• Carrefour

Carrefour, the hypermarket chain, is huge in Egypt. Huge. There is no Costco or Walmart in Egypt, and Carrefour is probably the closest thing to it. Slightly lower prices than the average retailer, not exactly bulk, but it’s one of those everything stores that has groceries, clothes, appliances, electronics, toys, books, linens, furniture and constant sales and promotions and vouchers and all that other obnoxiously over-promoted shit.

Do you remember the first time your dad went to Costco/Price Club? He probably came back doing the dad equivalent of how a happy puppy acts while being shown the treat he will be rewarded with if he sits on command. My dad never lost that after his first time; he has nurtured a deep love for Costco that has never grown complacent. It is his Disneyland. His crack. He comes back from a trip to Costco and talks about the events of the trip as though it was a trip to Rio.

Carrefour in Egypt on a Thursday night is like 7000 of my dad were released into a Costco, with everyone they have ever spawned, every person with whom they spawned, everyone related to the person with whom they spawned, every friend of the every person related to the person with whom they spawned, and the majority of each party are consistently under the age of five.

Children screaming, babies crying, body heat, being pushed around by people’s carts, long unmoving lines, constant announcements of sale items over the PA system, bum rushes toward those sale items as if they’re being given away for fucking free, it is without at doubt the closest thing to hell I have ever experienced.

And people are so fucking happy to be there. Surrounded by the tribe that is their family, children are handed groceries that will be purchased to eat while sitting inside the shopping carts, but for some reason they continue to scream anyway. Then the hurried, competitive, power-shopping parents or some other adult from the clan screams at the kid to stop screaming, and that gets the damn thing all worked up and then it screams all the more.

Items that were once arranged on shelves are splayed out all over the floor like peasant victims in a Viking-pillaged village. Shelves are gutted for all they were ever worth.

Although children finish consuming some food items before they even make it to the registers, and families are essentially paying for food wrappers, they still manage to fill about three or four separate shopping carts with queue-clogging loot.

My problem with Carrefour is that I forget that it is like this. Maybe my sub-conscious has found a way to block the memory of it. I think, “I need a shower curtain. Carrefour has such good deals. I will go there!”

This is a mistake. It is just not worth it. You have to weigh the amount of your life you’re going to lose inside Carrefour against the slightly larger amount of money you will spend buying the same item elsewhere. You have to think: “I can get a good deal on this shower curtain, but is it worth 2% of my mortal soul?” I am not just talking about the amount of time you will lose pushing through the crowd and waiting in line to pay. I am also talking about what happens physically to the human body after just being inside Carrefour.
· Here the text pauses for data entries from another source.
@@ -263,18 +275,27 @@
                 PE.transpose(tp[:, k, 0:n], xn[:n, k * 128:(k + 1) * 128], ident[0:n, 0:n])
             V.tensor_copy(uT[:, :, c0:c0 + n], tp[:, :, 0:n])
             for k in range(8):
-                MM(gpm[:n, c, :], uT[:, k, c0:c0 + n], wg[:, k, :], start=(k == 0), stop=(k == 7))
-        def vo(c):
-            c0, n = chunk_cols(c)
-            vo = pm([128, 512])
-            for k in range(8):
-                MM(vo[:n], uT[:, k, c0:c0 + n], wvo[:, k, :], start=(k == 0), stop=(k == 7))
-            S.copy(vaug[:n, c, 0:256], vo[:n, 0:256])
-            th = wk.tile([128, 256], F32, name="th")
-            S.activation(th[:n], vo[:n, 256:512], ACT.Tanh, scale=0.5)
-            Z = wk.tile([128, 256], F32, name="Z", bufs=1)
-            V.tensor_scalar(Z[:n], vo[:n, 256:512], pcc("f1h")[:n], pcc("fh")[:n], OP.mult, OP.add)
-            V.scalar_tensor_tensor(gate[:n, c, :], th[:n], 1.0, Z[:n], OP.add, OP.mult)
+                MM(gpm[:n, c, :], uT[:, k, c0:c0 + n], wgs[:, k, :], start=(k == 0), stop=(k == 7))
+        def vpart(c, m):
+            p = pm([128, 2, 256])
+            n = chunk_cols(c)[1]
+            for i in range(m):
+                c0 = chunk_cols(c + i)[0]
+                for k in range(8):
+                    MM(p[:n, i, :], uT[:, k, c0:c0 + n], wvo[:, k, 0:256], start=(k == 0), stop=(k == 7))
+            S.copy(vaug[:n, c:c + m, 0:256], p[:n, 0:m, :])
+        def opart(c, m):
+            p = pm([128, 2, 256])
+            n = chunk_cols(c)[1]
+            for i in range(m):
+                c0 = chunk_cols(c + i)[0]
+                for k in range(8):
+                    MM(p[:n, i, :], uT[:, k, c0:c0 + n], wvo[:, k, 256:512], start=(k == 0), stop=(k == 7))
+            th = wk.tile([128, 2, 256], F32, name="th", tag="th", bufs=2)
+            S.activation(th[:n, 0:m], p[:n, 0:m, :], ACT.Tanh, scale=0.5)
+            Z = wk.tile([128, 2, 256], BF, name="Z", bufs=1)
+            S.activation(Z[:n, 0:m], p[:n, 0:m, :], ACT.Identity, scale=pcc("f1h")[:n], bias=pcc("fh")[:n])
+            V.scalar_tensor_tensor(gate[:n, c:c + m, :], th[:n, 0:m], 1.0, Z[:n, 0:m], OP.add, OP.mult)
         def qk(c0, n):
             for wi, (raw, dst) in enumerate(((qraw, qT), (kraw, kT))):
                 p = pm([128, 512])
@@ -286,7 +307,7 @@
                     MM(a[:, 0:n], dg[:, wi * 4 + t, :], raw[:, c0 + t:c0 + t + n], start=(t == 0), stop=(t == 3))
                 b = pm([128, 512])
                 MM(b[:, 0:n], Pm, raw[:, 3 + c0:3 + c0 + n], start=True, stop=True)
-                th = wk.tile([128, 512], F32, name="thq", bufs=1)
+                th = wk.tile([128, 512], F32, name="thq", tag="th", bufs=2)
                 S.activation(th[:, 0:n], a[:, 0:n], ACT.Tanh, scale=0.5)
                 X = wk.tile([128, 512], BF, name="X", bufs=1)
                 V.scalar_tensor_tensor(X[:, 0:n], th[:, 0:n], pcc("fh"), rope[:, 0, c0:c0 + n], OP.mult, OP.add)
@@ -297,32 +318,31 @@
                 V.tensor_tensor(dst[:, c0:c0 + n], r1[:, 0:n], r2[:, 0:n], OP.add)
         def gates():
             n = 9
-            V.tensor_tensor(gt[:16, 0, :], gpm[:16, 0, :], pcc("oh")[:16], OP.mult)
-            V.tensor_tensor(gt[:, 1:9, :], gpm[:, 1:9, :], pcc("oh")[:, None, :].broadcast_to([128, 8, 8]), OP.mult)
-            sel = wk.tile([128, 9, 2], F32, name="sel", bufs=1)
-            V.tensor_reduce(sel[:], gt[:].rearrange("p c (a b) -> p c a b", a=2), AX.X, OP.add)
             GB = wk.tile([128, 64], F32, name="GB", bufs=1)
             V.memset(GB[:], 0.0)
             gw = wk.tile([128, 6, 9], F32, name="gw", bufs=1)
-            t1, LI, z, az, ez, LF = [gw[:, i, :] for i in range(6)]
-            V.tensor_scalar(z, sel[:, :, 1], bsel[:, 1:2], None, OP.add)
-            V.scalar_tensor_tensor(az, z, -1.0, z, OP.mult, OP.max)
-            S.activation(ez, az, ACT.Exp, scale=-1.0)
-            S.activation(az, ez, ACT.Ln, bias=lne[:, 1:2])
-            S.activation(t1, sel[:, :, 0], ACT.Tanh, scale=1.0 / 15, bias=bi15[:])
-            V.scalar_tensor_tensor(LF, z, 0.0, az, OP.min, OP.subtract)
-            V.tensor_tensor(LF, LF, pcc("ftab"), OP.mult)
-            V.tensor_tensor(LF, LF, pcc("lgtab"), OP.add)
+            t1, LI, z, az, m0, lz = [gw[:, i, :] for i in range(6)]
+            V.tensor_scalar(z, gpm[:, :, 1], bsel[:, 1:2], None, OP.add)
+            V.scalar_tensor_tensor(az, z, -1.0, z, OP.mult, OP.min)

Imagine smoking a couple of cigarettes. If you are otherwise healthy, you probably won’t die from smoking just a couple, but it’s also still not the healthiest thing to do. Your heart rate and blood pressure might increase, you might get a coated tongue or acidic stomach, and perhaps the smell will linger with you for a while. If you smoke more frequently, you might consider the long-term effects to your health.

But now imagine the shock to your body if you suddenly go from never smoking to smoking eleven packs a day for a solid decade. The outside of your body would probably start to resemble those pictures which anti-smoking campaigns distribute of the charred insides of people’s bodies who smoked much less than that.
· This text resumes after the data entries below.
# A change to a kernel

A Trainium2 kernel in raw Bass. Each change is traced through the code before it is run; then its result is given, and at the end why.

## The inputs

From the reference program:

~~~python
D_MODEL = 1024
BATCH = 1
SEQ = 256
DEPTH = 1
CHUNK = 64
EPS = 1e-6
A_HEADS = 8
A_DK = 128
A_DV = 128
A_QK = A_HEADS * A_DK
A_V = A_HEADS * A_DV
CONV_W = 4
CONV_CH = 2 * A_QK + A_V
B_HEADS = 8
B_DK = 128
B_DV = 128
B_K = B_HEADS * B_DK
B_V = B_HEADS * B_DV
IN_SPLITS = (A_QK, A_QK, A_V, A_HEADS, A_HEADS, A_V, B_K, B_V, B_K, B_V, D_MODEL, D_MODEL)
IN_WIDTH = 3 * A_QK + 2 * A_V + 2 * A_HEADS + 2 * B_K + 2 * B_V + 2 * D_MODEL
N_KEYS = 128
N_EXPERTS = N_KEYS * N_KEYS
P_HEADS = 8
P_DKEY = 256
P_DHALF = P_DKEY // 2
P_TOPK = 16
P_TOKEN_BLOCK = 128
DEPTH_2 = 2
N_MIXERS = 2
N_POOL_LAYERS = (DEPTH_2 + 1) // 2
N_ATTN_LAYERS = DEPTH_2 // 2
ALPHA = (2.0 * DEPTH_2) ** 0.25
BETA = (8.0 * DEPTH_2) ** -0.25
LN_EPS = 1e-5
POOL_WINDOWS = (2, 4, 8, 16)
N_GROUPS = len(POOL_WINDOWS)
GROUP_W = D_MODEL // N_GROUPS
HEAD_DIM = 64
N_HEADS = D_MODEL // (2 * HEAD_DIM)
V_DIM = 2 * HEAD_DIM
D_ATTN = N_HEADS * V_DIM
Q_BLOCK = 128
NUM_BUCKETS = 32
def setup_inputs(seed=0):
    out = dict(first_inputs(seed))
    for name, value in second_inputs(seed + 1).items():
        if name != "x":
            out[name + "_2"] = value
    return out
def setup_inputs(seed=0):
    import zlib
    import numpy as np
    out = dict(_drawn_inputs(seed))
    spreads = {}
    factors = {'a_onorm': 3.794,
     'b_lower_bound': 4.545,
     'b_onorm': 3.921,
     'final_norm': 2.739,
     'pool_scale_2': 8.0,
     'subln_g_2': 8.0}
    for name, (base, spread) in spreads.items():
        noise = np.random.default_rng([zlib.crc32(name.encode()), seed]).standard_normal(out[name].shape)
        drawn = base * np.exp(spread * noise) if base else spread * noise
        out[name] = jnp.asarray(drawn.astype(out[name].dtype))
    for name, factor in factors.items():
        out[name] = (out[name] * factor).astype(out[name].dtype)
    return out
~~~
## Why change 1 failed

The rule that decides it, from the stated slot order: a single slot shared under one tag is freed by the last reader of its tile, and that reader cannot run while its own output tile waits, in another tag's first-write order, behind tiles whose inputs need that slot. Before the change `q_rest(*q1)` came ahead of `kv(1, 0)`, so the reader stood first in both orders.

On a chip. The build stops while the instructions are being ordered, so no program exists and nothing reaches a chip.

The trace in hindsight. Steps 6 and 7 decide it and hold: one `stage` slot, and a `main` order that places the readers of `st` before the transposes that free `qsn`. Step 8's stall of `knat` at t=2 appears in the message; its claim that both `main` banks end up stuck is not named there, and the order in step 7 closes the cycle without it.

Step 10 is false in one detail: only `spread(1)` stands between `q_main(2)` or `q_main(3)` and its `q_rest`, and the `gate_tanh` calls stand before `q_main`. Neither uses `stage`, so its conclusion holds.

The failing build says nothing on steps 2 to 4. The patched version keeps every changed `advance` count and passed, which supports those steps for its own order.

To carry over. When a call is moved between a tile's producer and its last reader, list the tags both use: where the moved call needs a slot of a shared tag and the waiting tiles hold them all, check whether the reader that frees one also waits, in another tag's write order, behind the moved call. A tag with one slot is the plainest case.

If you consider the Carrefour equivalent to this for the average shopper searching for the basic necessities (ie. is not a member of one of these hunger-driven power-shopping families), immersing yourself in all the possible bodily fluids that may come from horrible, sticky children, soaking up the diabolical aura of those who calculatedly thought it was a good idea to bring them into the world, inhaling the vile stench of feverish consumerism at its most arbitrary and savage, and having that flow through your body and brain as it becomes a part of you…might make you ill.

It made me ill. I can vaguely remember an occasion where I thought I needed something from Carrefour, and before I could even get my bearings, my walk became more of a trudge. I just couldn’t go. Besides the immediate sensory overload, I really can’t describe what led to this because I just can’t remember.

After I reached the point that I could not see in front of me, the crowd and its shopping carts coincidentally knocked me about toward the general direction of a Carrefour worker giving out coffee samples. I dragged myself toward him and had a sample, and it gave me such a feeling of having returned to something like life that I returned to his table about six more times. I thought I was pretending to be a different person each time, but I wasn’t actually doing anything to disguise myself. I was so weak that I actually thought it was logical that if I approached him with a different facial expression or gait, he would think I was someone else.

I thought that buying a bag of packets of this coffee would make up for the fact that I abused the samples so badly, but when I saw the throng at the registers, I was so discouraged about having only one item that I let it collapse somewhere and vowed to buy that brand from my local supermarket.

The sugar in the coffee gave me just enough strength to partially restore my bipedalism so I could stagger the hell out of there. Whenever it is that I die, just know that I was actually supposed to die about ten years after that, but didn’t because of that time in Carrefour.

If you are not, in addition to the shower curtain or whatever it is you want, also purchasing enough outfits for every member of your tribe to color coordinate their clothing according to their moods, enough food to feed three populous villages of fat Egyptians and their livestock, and patio sets and grills for each of their homes, the answer is no. It is not worth it.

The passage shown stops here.